Investigation on high-energy Si anode mechanical-electrochemical-thermal characteristic under wide temperature range

Studying the cyclic evolution of high-energy Si anode, including the mechanical deformation, voltage hysteresis, heat generation and temperature response, is of great significance for its performance and safety. In this paper, a novel coupled semi-analytical model is developed to investigate the mechanical-electrochemical-thermal characteristic of Si particle anode. This model is adopted a series of temperature and concentration dependent parameters related to electrochemical reaction and Li⁺ diffusion. The results show that Li⁺ diffusion process will be limited at a lower initial temperature, which may increase the elastic–plastic stress. Thus, the stress-induced voltage hysteresis is more evident, resulting in the capacity loss and polarization heat increase. In the aspect of thermal behavior, the heat generation during lithiation is more than that during delithiation at each initial temperature, and the total heat accumulation after one cycle is greater at a higher initial temperature.

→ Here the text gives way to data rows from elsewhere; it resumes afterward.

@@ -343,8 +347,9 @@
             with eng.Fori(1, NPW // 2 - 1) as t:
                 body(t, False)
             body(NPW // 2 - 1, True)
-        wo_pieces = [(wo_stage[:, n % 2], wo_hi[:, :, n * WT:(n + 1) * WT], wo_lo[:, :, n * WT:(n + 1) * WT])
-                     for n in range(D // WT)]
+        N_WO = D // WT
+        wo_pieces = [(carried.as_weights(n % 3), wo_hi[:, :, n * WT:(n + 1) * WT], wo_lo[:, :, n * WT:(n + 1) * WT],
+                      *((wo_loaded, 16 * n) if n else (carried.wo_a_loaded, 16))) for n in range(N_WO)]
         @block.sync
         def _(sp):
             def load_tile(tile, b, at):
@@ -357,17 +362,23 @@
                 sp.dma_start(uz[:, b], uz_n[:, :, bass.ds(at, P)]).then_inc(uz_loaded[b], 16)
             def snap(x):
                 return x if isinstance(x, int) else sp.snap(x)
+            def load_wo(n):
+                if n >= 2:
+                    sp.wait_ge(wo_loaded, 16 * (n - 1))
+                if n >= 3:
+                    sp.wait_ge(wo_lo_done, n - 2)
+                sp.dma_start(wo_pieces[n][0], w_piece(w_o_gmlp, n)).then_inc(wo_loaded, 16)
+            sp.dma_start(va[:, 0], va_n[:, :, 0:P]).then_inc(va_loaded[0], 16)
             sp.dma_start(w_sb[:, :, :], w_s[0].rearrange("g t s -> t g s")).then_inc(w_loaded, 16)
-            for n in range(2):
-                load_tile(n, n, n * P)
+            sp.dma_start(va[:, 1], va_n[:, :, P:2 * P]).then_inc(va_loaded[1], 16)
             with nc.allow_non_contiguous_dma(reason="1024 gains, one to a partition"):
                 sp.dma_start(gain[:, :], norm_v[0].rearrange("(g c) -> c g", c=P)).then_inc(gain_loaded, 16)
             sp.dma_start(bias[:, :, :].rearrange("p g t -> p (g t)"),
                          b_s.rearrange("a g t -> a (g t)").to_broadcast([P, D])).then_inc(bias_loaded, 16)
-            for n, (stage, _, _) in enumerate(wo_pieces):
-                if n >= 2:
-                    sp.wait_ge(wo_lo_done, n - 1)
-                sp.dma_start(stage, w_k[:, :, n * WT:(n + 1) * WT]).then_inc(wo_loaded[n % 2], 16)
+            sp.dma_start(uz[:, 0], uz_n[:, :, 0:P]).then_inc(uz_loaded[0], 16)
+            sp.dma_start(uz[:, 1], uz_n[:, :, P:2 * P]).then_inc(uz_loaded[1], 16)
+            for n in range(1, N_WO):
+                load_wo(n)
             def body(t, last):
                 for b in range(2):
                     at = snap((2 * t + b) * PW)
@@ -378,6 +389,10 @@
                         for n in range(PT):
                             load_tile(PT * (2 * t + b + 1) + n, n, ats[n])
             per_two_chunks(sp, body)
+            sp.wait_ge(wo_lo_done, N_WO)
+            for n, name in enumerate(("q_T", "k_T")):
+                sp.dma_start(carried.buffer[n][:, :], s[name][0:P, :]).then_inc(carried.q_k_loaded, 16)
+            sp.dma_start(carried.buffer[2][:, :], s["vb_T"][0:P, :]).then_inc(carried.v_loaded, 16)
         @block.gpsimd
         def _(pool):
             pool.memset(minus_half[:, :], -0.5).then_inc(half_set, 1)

Besides, the asymmetrical elastic–plastic deformation and heat accumulation during cyclic lithiation/delithiation may lead to ratcheting deformation of the Si particle electrode. The ratcheting deformation will be aggravated at a lower temperature. Additionally, the effects of charging rates (0.2C, 0.5C and 1C) are also discussed. The increased charging rate leads to a steeper concentration gradient, the more obvious asymmetrical elastic–plastic deformation, and earlier reaching the cut-off voltage. The electrode will produce more heat in a short time in the case of fast charging, and the resulting self-heating accumulation will affect its thermal stability. Based on this, ratcheting deformation at a fast charging rate is more severe, which will further decrease the mechanical stability of the Si electrode. The theoretical results are verified by the experiments. This study provides a theoretical and experimental basis for understanding the comprehensive performance of high-energy lithium-ion batteries, as well as design and management guidance.